# [Items from a data source]
============

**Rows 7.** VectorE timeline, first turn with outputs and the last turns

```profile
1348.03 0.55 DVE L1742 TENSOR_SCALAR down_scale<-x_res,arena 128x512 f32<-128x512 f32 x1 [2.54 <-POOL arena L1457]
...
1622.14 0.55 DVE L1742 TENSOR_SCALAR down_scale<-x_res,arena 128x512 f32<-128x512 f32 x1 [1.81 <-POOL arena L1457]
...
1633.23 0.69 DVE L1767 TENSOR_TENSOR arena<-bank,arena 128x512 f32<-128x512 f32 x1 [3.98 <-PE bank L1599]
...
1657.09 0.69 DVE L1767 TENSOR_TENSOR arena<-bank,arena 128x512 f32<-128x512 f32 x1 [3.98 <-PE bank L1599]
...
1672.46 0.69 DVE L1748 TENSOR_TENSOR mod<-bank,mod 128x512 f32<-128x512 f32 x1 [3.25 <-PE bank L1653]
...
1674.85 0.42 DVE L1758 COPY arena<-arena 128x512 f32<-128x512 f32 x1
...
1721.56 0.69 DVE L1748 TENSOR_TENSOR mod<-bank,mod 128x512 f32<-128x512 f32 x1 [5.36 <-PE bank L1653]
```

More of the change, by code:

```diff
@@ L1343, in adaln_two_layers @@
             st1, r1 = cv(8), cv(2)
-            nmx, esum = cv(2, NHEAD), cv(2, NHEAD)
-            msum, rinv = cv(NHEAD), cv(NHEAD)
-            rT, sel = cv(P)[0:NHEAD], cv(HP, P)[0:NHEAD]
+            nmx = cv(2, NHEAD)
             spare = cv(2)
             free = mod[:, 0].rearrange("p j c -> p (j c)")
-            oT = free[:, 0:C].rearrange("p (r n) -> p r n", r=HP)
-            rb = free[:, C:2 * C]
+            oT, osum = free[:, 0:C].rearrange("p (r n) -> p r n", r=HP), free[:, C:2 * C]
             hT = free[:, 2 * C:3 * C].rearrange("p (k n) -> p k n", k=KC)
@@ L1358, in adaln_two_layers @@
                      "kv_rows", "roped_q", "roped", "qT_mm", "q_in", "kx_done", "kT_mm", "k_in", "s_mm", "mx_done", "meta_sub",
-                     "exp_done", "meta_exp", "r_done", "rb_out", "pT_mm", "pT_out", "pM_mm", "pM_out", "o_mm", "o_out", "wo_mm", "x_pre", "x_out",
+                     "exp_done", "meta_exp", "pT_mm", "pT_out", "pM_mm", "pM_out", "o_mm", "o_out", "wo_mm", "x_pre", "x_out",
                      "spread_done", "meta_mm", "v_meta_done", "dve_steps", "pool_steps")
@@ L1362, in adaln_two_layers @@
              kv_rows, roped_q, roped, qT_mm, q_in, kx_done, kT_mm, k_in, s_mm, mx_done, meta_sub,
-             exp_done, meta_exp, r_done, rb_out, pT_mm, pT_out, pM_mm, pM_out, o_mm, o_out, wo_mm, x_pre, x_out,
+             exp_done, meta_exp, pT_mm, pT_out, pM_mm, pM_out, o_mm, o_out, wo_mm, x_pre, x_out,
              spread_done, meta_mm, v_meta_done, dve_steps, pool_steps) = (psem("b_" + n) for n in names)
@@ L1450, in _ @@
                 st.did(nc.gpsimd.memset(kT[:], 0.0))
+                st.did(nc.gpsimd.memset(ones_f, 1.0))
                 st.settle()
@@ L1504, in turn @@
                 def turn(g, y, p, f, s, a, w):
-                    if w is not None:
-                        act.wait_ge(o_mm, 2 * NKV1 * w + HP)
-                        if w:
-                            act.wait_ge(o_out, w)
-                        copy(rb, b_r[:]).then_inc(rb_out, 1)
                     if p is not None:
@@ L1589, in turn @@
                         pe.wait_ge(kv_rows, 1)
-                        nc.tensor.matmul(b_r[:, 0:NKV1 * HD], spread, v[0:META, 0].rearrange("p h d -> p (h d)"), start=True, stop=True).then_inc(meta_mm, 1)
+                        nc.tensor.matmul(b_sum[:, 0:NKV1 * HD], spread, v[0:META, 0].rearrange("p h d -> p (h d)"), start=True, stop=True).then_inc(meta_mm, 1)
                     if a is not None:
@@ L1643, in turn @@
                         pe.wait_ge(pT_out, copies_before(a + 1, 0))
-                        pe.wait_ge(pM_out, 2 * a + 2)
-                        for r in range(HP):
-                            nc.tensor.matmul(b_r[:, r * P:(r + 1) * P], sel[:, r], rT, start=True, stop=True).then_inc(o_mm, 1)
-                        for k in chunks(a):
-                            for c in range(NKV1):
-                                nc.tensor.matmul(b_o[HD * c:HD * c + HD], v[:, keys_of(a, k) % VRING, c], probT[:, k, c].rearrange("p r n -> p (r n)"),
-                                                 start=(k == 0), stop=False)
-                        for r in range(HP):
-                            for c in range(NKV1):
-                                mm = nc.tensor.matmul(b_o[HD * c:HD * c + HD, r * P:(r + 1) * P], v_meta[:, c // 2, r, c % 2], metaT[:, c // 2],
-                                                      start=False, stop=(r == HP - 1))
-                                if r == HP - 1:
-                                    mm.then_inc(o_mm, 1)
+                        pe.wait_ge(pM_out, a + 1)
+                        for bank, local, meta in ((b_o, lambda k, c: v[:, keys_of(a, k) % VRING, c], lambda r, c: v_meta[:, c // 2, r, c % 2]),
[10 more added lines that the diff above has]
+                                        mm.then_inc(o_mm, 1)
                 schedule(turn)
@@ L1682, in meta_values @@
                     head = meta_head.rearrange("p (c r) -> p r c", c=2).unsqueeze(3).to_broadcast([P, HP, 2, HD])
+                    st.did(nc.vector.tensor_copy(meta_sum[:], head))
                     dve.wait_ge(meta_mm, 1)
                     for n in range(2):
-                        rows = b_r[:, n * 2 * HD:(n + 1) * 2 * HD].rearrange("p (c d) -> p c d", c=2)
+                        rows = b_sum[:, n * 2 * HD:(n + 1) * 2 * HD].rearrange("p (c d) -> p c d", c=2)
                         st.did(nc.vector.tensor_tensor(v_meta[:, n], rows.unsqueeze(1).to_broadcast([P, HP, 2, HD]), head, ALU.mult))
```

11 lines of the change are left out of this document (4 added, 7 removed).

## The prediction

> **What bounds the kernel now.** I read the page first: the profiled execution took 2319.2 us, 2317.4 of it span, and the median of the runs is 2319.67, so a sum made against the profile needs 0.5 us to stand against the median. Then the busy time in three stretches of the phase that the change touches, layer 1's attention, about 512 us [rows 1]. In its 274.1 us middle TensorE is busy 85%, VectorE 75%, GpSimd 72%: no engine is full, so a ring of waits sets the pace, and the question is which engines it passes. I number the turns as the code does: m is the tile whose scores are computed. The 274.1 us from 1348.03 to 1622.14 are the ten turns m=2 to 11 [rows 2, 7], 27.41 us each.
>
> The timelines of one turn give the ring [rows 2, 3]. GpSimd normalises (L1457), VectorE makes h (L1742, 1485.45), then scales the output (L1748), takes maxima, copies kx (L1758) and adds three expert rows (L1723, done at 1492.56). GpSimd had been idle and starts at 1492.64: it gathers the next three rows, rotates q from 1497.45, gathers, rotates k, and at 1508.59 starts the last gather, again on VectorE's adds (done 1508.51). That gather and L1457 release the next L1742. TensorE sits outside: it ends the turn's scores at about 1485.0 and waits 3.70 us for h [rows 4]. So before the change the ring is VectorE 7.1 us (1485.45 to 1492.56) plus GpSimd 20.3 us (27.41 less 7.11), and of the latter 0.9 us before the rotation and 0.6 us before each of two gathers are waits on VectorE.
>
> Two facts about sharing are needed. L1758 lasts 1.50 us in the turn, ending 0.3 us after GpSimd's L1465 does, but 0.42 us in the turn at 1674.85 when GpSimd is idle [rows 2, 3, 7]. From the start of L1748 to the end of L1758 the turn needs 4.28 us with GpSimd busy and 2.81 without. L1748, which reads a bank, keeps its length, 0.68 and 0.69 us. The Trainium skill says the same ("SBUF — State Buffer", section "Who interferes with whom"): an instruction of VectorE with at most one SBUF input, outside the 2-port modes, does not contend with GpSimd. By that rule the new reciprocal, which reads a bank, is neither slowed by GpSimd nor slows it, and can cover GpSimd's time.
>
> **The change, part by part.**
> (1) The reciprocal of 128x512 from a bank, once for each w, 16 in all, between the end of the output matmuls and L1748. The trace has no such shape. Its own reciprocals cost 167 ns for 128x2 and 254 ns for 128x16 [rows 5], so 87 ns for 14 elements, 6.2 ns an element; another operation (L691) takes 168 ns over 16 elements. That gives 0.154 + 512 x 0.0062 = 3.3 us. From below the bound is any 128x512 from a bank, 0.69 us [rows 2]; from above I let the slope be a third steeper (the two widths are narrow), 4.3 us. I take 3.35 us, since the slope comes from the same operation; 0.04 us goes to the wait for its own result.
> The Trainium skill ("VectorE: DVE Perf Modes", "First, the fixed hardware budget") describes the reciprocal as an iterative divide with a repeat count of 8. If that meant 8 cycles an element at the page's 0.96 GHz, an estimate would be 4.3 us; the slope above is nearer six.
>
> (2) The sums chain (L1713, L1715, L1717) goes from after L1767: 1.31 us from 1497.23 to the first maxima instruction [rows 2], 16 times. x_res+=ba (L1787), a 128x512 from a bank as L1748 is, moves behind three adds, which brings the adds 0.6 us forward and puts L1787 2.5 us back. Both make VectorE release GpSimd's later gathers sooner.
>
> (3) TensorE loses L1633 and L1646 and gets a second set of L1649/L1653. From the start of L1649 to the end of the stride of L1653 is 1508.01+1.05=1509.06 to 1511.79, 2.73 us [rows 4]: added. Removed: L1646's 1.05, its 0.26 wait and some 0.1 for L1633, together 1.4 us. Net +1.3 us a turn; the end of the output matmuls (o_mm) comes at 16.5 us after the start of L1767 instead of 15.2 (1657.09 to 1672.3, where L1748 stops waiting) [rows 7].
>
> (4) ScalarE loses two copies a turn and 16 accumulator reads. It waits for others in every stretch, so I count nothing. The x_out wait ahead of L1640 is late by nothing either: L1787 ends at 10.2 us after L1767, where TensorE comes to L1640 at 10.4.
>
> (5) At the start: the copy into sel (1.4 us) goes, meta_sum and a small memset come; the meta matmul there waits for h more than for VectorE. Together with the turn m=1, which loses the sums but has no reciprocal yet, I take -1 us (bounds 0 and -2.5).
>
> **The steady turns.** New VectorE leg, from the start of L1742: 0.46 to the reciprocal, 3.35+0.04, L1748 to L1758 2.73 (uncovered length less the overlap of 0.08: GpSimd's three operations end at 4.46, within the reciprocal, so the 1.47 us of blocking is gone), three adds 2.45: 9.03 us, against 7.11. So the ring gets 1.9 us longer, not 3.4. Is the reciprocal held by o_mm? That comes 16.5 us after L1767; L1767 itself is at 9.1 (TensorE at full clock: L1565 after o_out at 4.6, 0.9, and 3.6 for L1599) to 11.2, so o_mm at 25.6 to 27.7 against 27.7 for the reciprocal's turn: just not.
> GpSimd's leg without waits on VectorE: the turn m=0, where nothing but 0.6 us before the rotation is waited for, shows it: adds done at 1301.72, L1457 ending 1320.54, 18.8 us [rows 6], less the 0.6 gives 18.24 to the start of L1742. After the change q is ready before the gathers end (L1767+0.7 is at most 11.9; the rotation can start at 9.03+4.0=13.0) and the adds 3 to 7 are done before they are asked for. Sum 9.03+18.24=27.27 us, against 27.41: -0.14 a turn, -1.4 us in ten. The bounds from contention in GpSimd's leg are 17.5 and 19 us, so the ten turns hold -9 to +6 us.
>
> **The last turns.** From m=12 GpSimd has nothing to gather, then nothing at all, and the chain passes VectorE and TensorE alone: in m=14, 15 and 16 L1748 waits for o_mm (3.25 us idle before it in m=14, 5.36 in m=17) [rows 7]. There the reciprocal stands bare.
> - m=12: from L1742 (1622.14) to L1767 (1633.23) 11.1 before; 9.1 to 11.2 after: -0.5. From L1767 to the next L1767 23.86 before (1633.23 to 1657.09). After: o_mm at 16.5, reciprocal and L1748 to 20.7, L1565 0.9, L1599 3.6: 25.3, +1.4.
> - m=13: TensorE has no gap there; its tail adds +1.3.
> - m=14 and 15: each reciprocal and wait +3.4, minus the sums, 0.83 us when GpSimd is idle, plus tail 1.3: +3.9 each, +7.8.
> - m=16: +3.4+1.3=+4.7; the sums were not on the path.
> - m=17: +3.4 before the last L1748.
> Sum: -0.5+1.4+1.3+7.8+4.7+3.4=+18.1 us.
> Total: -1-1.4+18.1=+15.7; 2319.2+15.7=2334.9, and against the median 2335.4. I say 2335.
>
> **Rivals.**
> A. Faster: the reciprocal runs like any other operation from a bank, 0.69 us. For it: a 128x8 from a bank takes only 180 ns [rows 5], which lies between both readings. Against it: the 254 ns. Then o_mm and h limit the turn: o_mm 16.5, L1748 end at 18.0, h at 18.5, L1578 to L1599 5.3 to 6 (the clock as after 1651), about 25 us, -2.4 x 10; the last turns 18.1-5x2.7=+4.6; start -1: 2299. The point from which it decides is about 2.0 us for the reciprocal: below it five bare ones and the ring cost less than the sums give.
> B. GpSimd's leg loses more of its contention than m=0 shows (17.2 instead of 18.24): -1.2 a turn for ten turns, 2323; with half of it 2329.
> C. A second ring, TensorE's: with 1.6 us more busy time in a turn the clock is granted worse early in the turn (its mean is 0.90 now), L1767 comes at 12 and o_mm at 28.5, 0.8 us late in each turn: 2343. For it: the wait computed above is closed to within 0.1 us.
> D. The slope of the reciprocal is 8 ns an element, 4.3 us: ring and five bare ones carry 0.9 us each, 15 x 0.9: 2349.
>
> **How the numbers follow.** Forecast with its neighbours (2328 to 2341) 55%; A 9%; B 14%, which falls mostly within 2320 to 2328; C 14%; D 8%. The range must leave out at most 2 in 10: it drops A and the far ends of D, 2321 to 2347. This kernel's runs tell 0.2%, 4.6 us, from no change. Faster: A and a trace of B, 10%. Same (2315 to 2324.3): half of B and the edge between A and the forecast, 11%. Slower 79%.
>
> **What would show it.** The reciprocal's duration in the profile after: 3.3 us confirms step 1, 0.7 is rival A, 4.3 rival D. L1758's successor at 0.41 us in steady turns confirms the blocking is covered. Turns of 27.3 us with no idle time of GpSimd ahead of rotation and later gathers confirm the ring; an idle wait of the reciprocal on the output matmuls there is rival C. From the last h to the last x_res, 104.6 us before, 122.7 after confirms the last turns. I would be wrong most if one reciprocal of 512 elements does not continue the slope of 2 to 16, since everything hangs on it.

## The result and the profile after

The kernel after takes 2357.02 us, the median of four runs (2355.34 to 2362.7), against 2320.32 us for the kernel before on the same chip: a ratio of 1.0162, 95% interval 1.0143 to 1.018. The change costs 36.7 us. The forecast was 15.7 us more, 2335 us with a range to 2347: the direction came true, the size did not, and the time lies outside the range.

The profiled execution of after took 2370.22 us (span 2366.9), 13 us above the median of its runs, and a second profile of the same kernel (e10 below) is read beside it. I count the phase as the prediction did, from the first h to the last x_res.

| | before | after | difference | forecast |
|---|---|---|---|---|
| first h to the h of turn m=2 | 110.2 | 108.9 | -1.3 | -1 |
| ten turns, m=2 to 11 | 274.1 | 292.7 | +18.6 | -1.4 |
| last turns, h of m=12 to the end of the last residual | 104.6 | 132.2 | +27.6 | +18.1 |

============

# [What this task involves]
Filter the records, keeping only lines that contain "None", and show those lines.

# [Solution to this task]
-                    if w is not None:
                     if p is not None:
                     if a is not None:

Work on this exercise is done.